There is no resource more precious than water. There is also no resource that is misused, abused, misallocated, and misunderstood in such quantities. Joel Makower says, “the world’s freshwater supply is at risk and the question is when and where, not whether, there will be major droughts or shortages that could have a major disruptive effect on business and society." Many people have had water-saving etiquette pumped into them at some point or other, so hopefully we can make a good case for conserving the stuff with some easy, everyday water-saving strategies as well as some more high-tech approaches.
1. No drips
A dripping faucet can waste 20 gallons of water a day. A leaking toilet can use 90,000 gallons of water in a month. Get out the wrench and change the washers on your sinks and showers, or get new washerless faucets. Keeping your existing equipment well maintained is probably the easiest and cheapest way to start saving water.
2. Install new fixtures
New, low-volume or dual flush toilets, low-flow showerheads , water-efficient dishwashers and clothes washing machines can all save a great deal of water and money. Aerators on your faucets can significantly reduce water volume; water-saving showerheads can cut the volume of water used down to 1.2 gallons per minute or less, and some even have a “pause button” to let you stop the water while soaping up or shampooing.
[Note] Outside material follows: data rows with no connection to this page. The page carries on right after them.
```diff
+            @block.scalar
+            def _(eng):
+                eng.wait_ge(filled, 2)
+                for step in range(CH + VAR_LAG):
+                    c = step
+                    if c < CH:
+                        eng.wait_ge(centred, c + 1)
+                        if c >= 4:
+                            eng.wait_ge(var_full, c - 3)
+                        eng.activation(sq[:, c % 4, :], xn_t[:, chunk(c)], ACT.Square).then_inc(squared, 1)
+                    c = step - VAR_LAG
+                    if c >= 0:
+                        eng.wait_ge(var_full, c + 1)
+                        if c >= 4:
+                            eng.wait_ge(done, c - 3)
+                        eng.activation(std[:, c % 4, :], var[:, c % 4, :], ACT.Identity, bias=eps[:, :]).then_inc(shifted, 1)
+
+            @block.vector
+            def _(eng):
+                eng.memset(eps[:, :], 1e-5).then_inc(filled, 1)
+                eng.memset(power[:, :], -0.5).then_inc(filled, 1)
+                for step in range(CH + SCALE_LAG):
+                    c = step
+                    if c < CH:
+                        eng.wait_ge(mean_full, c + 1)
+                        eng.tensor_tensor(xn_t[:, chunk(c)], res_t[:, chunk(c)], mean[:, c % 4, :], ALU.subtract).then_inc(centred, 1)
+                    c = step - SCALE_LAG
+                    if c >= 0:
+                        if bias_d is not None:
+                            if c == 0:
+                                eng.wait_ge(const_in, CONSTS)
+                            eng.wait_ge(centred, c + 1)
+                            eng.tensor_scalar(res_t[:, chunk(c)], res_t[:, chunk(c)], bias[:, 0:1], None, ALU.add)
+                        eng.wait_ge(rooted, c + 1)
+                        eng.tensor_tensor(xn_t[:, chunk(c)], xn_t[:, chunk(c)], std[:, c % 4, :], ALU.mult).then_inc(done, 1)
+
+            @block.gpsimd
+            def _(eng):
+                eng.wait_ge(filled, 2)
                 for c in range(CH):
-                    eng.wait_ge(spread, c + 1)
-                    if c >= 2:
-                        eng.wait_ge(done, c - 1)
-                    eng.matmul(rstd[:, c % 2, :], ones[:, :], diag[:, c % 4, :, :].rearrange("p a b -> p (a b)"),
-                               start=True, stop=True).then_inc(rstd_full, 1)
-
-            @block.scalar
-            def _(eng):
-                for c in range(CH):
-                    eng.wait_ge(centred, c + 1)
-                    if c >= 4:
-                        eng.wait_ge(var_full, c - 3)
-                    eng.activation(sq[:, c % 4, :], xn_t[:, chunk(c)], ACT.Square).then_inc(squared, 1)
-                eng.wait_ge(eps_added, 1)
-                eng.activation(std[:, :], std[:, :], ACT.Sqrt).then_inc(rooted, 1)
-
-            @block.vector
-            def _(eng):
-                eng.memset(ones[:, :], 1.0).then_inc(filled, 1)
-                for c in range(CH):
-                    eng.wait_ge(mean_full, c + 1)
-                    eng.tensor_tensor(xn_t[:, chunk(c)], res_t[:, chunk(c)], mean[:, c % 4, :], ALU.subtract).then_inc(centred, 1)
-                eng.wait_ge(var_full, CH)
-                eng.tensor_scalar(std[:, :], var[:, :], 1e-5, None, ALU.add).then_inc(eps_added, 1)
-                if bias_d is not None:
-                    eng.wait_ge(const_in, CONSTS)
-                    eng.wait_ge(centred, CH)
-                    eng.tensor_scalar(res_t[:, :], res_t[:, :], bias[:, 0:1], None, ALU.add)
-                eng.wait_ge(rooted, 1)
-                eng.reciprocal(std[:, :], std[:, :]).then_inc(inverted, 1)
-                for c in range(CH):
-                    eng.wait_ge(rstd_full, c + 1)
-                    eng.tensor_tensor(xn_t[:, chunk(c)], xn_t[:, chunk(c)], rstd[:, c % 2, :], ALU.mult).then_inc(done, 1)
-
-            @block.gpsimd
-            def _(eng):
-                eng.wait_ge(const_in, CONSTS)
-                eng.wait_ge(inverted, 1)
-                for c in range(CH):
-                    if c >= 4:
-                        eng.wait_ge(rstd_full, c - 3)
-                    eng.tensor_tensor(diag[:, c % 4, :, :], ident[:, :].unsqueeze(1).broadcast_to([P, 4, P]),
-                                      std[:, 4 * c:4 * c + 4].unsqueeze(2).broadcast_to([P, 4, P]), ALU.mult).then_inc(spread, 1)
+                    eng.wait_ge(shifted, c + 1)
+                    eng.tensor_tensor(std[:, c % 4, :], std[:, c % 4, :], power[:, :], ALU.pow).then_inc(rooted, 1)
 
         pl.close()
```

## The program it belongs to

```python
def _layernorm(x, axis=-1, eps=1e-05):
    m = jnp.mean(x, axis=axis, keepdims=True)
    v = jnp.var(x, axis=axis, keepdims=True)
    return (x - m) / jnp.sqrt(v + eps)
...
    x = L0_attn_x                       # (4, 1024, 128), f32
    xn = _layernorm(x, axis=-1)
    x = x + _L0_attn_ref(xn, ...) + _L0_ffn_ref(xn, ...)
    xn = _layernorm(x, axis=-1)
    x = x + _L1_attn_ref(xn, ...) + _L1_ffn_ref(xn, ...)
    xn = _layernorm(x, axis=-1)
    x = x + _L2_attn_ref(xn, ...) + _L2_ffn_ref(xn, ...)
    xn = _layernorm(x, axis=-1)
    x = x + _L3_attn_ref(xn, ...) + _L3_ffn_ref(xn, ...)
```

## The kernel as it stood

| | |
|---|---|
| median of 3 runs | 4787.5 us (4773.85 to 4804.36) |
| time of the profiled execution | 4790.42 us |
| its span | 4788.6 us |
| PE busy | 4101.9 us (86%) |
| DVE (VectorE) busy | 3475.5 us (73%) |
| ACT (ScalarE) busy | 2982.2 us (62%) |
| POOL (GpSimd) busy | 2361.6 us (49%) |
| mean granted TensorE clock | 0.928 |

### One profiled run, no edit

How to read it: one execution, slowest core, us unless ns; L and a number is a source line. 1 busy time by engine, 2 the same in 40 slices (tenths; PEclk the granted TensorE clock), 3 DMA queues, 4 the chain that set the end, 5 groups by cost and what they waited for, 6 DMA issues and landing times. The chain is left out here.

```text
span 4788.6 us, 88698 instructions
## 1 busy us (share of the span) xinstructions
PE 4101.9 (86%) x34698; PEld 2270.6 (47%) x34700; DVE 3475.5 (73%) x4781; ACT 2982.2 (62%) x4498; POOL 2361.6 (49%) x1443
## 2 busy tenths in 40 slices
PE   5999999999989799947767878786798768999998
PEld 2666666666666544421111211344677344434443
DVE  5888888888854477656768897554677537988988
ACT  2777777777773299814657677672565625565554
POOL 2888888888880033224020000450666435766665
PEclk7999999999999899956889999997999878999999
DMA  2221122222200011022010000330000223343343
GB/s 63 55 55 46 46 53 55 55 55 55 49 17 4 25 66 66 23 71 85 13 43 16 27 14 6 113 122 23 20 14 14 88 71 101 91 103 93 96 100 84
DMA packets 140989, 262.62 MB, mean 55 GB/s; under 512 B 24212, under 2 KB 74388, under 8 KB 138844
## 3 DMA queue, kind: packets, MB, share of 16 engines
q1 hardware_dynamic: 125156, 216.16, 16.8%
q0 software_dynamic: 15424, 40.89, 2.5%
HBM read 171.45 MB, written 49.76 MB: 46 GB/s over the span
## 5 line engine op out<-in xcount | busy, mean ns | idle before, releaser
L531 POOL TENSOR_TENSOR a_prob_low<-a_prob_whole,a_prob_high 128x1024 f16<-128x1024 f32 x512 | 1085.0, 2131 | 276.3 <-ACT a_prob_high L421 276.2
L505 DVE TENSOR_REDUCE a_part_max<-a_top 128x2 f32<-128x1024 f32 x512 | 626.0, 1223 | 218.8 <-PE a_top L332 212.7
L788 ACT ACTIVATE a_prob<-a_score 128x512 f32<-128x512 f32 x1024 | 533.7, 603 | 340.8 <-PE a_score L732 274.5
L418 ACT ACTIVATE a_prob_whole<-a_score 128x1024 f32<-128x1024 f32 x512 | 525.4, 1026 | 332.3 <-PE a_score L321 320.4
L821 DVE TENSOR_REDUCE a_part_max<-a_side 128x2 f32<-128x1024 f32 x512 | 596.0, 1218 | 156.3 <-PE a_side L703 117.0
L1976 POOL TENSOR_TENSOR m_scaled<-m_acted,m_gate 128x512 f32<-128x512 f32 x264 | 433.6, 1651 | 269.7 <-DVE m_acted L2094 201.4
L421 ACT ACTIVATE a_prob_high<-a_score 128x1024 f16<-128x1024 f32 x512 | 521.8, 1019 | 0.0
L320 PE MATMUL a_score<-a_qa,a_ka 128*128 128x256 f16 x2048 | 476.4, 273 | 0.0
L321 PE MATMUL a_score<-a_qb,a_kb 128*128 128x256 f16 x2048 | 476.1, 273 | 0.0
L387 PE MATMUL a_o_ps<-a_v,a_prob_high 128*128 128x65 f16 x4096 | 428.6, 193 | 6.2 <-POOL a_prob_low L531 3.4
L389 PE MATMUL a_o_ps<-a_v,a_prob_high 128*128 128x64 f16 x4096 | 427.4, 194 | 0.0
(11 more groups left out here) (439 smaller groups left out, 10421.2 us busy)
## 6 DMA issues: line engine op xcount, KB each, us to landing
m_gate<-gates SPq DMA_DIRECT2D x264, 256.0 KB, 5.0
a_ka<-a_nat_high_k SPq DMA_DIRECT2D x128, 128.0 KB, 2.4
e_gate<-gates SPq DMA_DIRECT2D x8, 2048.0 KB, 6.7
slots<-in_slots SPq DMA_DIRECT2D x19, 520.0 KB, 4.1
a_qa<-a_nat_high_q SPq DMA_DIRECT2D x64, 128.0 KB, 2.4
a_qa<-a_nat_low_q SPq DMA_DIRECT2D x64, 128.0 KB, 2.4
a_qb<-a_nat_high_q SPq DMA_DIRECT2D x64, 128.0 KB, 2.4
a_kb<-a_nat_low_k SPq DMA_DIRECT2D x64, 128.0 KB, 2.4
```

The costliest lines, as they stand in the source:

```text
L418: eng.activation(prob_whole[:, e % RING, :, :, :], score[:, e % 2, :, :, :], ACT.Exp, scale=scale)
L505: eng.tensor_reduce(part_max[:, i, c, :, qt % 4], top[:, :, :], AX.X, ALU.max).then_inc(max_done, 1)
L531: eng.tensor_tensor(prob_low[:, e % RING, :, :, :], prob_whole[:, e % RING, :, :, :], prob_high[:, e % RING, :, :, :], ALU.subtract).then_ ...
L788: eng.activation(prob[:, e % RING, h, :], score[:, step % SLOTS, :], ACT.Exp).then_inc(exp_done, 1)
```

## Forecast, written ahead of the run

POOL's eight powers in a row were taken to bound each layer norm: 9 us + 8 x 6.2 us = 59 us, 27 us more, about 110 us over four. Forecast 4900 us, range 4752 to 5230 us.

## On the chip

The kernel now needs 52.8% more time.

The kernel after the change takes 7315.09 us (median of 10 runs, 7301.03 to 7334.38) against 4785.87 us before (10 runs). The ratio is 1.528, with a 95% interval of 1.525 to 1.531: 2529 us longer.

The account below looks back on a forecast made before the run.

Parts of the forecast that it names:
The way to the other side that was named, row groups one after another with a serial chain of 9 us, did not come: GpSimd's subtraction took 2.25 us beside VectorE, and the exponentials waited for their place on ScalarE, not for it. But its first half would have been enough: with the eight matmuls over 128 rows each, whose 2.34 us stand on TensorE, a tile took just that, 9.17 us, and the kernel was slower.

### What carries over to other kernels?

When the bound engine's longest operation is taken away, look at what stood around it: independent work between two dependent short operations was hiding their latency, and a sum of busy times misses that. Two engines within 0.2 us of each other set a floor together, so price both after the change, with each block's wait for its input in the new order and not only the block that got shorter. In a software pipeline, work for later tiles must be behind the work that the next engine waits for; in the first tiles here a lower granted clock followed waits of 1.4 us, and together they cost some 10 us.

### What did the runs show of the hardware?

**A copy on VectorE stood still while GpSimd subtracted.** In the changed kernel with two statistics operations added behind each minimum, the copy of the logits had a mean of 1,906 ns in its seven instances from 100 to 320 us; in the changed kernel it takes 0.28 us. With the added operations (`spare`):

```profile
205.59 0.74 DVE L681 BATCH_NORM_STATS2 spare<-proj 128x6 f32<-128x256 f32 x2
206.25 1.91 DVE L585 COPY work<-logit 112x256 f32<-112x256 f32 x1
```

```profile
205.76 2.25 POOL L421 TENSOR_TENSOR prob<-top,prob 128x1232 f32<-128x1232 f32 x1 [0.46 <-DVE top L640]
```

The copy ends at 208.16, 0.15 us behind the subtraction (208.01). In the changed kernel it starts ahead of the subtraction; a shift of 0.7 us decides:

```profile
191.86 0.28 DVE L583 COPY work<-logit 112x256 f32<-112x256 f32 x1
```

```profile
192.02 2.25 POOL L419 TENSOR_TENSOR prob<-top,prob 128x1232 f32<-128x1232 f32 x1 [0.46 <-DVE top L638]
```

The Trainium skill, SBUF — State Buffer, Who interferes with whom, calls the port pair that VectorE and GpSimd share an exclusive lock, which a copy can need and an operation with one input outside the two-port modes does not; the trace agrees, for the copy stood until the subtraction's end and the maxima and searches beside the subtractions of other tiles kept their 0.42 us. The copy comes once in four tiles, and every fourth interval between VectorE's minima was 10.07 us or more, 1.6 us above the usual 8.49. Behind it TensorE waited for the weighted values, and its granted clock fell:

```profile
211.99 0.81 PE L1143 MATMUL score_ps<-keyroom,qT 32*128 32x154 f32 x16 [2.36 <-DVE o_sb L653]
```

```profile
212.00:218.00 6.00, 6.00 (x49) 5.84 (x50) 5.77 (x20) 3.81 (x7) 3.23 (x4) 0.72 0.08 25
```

Our interns recently pointed out that “spending about $30 on low-flow showerheads and faucets is estimated to save 45 gallons of that 260 gallons of water [used in a typical household per day], almost 18% of your usage. Splurging on a low-flow toilet could save another 50-80 gallons of water a day. Together, those changes nearly cut in half the household's daily use, saving a considerable amount of water – and passing that savings on to your water bill, as well as your water heating bill.”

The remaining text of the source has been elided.